You are viewing a plain text version of this content. The canonical link for it is here.
Posted to user@flink.apache.org by David Dreyfus <dd...@gmail.com> on 2017/10/26 02:13:33 UTC

Tasks, slots, and partitioned joins

Hello -

I have a large number of pairs of files. For purpose of discussion:
/source1/{1..10000} and /source2/{1..10000}.

I want to join the files pair-wise: /source1/1 joined to /source2/1,
/source1/2 joined to /source2/2, and so on.
I then want to union the results of the pair-wise joins and perform an
aggregate.

I create a simple flink job that has four sources, two joins, and two sinks
to produce intermediate results. This represents two unrelated chains.
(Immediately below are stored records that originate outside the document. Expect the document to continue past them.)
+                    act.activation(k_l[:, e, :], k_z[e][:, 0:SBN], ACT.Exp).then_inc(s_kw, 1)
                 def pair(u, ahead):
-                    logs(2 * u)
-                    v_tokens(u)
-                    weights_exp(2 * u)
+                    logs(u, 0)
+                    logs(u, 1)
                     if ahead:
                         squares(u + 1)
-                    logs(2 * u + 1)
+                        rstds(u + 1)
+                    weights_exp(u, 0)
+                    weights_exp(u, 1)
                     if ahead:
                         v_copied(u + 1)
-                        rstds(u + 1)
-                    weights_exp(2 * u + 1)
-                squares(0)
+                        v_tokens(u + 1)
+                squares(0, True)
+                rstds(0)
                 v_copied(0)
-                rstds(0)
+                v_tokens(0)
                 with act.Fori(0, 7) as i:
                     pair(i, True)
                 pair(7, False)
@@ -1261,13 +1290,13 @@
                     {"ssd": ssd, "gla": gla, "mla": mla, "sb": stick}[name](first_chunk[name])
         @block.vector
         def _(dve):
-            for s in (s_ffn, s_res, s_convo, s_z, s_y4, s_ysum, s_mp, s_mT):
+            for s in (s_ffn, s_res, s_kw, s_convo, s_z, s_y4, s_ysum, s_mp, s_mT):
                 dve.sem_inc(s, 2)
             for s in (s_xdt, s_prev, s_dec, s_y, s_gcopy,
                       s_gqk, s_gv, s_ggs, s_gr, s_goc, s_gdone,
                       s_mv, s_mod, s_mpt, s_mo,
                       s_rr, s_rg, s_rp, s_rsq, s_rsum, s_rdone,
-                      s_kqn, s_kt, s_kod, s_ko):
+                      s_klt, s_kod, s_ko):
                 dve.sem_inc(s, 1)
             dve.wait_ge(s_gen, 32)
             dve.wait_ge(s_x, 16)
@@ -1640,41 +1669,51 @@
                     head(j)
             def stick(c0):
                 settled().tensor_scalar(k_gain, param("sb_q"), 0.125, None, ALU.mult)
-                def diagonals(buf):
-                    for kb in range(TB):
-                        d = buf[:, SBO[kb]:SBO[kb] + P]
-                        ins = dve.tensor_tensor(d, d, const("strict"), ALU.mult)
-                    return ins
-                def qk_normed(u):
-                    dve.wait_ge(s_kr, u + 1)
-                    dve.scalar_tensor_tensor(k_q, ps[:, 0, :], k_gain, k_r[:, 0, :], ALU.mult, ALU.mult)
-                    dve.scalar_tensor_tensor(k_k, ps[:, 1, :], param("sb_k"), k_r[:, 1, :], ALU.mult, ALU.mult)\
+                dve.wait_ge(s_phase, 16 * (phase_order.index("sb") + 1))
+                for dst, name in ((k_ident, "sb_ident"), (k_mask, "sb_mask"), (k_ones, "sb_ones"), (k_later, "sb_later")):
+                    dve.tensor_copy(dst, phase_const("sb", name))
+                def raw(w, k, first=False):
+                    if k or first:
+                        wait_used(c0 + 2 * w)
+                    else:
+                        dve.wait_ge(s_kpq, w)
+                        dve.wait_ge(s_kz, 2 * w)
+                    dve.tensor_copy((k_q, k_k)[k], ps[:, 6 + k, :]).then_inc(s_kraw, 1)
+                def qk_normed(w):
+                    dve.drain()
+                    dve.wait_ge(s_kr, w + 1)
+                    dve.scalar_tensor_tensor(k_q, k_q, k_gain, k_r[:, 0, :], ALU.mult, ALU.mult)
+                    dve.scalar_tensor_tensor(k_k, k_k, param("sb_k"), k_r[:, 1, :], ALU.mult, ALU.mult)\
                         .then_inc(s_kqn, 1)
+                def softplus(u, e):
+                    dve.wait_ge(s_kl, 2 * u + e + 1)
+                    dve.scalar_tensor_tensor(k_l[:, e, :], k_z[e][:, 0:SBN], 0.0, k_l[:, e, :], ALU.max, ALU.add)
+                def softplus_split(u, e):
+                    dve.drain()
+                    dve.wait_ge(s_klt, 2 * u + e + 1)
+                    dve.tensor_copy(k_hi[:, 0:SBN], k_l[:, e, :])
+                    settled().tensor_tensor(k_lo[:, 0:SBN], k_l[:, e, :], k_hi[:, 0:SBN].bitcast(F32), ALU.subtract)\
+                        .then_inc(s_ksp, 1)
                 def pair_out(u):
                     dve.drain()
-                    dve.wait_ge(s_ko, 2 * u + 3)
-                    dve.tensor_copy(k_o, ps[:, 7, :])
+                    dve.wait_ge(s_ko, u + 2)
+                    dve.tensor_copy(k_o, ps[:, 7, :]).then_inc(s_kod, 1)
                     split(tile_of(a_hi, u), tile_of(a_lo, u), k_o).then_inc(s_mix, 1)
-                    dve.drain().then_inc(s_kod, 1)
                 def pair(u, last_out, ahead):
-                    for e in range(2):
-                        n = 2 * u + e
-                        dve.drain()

I notice that when running this job with parallelism = 1 on a standalone
machine with one task manager and 3 slots, only one slot gets used. 
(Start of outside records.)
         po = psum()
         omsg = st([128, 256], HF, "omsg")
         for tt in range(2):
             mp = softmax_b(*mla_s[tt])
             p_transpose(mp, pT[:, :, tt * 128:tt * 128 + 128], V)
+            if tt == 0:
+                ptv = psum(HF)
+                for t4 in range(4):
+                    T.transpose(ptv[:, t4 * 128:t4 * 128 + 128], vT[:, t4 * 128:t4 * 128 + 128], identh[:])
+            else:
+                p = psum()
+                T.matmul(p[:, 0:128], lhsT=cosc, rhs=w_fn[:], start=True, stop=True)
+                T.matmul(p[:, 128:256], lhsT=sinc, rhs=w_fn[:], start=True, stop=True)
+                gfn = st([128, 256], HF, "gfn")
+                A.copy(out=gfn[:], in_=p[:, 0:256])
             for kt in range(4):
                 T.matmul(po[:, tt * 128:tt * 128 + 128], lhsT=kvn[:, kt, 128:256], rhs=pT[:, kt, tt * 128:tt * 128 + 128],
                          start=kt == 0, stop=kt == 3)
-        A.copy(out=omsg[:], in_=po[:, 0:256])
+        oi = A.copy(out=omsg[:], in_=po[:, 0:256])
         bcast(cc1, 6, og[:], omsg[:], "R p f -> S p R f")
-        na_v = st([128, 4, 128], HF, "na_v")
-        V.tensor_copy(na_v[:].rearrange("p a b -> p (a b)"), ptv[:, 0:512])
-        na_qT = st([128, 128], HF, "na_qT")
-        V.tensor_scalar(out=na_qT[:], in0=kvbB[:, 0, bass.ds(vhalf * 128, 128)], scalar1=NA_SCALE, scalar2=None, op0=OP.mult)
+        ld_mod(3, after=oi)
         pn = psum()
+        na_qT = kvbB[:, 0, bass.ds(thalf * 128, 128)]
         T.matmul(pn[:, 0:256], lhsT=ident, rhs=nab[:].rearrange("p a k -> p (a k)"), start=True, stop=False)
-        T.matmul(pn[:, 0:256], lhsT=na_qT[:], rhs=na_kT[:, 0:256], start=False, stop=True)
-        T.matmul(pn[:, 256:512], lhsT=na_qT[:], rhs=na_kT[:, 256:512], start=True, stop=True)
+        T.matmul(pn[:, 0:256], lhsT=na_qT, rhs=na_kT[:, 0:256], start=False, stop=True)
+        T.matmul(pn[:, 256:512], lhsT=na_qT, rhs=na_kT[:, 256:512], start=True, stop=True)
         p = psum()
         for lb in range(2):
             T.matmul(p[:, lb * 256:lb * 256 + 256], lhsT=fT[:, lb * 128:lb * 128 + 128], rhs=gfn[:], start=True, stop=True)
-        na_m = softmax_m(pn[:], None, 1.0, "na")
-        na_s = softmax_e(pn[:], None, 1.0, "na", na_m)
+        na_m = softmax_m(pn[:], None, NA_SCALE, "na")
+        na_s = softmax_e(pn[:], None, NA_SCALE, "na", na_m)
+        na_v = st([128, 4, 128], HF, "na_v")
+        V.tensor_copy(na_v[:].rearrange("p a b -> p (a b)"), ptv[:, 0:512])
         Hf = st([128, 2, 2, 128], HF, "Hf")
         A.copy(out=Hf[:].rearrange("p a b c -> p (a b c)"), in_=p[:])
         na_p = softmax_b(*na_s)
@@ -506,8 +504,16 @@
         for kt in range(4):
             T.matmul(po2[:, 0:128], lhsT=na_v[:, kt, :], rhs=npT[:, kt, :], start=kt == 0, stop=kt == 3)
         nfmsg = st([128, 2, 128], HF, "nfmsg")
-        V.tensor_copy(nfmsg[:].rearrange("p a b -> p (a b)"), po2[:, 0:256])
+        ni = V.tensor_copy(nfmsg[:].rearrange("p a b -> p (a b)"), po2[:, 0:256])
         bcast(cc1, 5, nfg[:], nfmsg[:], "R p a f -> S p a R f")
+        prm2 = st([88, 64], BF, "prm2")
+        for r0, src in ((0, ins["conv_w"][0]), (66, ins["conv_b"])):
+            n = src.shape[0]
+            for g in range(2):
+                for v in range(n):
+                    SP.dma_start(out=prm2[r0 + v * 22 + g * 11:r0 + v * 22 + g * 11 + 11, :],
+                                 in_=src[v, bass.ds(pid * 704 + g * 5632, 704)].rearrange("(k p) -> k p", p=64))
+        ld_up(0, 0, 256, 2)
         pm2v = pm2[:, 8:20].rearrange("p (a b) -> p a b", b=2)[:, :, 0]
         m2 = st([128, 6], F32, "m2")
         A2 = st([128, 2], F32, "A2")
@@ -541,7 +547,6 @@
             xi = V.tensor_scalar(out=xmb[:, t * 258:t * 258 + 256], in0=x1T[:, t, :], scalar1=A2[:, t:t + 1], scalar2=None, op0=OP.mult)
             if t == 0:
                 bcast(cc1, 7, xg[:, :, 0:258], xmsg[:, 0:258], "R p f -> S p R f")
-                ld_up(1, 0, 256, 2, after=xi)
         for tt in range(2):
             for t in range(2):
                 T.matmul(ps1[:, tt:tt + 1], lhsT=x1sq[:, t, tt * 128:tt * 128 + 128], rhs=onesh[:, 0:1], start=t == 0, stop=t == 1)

My concern is that when I scale up to a YARN cluster, flink will continue to
use one slot on one machine instead of using all slots on all machines.
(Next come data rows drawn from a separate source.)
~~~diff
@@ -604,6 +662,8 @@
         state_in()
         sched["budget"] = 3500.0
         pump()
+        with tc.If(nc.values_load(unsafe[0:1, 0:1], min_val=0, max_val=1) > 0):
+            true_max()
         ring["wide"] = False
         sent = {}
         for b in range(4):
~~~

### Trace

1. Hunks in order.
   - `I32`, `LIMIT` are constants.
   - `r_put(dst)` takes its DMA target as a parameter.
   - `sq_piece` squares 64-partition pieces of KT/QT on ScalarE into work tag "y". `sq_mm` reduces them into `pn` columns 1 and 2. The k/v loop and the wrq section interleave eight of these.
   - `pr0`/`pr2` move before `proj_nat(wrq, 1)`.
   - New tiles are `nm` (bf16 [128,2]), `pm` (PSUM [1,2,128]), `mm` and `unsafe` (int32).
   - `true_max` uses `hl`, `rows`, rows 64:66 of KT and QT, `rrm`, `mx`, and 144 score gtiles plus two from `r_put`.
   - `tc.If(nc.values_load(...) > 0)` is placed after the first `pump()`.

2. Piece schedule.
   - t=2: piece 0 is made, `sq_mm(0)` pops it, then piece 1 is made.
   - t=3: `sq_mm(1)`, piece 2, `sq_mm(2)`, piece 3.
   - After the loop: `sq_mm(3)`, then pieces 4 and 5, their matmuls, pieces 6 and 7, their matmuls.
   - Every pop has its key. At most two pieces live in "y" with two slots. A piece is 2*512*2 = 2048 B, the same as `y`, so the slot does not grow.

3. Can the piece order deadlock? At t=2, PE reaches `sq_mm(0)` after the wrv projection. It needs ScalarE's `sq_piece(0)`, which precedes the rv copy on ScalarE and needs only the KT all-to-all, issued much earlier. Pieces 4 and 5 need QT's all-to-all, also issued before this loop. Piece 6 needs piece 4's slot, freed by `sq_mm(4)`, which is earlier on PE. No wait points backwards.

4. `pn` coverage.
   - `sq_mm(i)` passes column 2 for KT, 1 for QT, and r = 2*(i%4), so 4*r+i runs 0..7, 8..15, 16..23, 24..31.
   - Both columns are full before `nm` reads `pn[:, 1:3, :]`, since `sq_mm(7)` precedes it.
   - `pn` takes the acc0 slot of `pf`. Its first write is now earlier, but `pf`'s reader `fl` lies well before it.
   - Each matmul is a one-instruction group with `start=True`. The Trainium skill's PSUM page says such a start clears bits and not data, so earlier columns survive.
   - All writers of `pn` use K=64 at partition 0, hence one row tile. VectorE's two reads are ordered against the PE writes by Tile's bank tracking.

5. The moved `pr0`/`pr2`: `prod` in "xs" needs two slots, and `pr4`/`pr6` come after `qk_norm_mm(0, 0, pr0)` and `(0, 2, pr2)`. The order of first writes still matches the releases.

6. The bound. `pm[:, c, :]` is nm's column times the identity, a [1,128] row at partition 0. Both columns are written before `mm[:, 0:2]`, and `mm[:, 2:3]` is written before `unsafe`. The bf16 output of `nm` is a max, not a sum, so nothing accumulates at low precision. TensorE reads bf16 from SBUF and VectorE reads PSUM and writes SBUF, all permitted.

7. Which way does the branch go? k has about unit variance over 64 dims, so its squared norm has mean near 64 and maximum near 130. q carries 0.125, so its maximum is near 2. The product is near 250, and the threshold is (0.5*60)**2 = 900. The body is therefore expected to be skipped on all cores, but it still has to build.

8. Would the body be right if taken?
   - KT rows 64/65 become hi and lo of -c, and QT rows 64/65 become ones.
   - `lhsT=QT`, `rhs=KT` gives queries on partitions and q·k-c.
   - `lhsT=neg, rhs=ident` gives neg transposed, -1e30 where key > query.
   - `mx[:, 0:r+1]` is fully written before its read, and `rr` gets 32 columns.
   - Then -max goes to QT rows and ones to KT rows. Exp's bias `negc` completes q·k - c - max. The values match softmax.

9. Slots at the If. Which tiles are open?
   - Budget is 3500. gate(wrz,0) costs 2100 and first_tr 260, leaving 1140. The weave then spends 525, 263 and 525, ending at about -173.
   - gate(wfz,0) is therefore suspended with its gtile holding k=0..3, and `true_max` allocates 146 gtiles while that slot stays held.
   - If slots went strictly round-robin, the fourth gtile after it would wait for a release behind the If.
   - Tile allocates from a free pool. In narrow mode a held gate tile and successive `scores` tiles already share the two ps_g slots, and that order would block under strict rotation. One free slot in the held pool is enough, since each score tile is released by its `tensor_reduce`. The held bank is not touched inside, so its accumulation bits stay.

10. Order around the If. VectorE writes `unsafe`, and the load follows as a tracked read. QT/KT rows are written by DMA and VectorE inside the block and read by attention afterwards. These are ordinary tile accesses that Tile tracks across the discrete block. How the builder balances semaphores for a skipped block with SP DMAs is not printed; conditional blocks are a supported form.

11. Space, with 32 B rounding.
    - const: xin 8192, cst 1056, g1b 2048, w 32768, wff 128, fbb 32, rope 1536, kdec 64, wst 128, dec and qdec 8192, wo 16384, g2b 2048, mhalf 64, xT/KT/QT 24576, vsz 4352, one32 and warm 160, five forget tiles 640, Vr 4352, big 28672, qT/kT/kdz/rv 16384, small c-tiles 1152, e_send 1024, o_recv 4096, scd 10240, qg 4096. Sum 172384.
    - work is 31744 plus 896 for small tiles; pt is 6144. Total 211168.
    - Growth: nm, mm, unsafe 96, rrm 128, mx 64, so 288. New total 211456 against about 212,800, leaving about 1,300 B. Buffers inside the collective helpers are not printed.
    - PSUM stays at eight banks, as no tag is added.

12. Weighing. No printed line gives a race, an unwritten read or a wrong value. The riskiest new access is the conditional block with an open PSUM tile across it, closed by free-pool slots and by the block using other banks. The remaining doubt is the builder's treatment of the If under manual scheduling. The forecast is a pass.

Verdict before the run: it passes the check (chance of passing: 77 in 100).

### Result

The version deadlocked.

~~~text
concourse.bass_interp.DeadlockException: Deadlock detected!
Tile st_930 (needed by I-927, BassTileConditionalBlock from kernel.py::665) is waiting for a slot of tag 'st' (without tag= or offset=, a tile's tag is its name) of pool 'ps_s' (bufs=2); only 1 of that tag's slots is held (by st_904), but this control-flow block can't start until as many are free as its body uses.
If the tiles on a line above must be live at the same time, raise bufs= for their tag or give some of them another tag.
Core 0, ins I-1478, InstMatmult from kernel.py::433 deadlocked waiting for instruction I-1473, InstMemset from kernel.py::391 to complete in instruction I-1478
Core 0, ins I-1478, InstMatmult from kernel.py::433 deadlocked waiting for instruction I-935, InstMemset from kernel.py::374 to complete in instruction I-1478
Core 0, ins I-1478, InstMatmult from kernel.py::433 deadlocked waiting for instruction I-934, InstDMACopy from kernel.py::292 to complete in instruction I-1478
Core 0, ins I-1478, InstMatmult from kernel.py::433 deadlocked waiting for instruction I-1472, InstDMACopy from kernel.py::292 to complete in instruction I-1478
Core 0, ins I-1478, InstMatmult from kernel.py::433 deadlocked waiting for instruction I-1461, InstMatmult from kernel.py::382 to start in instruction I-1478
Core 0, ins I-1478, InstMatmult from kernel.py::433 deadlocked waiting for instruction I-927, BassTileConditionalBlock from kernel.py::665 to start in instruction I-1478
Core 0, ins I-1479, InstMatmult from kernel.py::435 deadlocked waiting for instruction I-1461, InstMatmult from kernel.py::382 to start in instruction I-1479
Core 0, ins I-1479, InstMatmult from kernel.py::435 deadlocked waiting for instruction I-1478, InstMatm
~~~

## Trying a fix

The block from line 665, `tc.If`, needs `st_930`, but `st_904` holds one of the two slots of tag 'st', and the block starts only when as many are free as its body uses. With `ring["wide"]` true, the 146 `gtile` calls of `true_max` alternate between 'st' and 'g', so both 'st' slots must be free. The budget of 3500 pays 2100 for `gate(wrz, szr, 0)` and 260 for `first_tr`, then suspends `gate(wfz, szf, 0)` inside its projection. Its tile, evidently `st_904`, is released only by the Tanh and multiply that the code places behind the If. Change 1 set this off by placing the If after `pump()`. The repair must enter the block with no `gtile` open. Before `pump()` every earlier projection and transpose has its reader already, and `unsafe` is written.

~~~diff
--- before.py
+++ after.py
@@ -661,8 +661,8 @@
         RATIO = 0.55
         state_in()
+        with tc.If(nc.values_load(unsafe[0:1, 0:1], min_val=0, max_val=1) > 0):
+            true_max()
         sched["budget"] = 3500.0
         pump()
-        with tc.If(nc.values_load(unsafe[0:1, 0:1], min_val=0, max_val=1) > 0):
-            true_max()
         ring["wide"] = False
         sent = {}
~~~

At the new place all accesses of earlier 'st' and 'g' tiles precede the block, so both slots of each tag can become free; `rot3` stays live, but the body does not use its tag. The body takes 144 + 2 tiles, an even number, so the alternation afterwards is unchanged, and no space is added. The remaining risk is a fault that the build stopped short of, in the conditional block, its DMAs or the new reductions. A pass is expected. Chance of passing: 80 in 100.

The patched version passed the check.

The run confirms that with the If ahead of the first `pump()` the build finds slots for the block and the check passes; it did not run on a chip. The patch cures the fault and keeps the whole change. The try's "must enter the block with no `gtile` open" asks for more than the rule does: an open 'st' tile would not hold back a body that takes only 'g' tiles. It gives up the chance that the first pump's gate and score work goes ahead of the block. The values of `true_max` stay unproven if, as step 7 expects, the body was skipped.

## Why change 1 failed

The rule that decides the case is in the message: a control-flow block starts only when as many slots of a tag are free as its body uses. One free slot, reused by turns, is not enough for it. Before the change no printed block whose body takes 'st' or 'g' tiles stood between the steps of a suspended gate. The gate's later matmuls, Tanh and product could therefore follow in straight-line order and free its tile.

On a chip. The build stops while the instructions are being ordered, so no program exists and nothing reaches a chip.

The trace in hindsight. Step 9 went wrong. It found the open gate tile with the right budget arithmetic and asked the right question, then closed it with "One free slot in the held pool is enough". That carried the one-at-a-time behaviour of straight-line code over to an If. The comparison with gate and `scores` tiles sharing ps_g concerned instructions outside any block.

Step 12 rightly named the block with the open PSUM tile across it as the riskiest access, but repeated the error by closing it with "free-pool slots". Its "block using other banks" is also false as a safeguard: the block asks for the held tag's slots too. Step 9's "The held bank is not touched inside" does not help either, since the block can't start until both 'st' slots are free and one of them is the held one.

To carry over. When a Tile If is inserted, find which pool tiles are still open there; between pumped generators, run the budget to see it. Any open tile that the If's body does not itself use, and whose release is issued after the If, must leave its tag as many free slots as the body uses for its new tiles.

Prior reading suggests all the data source subtasks are added to a default
resource group. Downstream tasks (joins and sinks) want to be colocated with
the data sources. The result is all of my tasks are executed in one slot.

Flink Stream (DataStream) offers the slotSharingGroup() function. This
doesn't seem available to the DataSet user.

*Q1:* How do I force Flink to distribute work evenly across task managers
and the slots allocated to them? If this shouldn't be a concern, please
elaborate. 

When I scale up the number of unrelated chains I notice that flink seems to
start all of them at the same time, which results in thrashing and errors -
lots of IO and errors regarding hash buffers.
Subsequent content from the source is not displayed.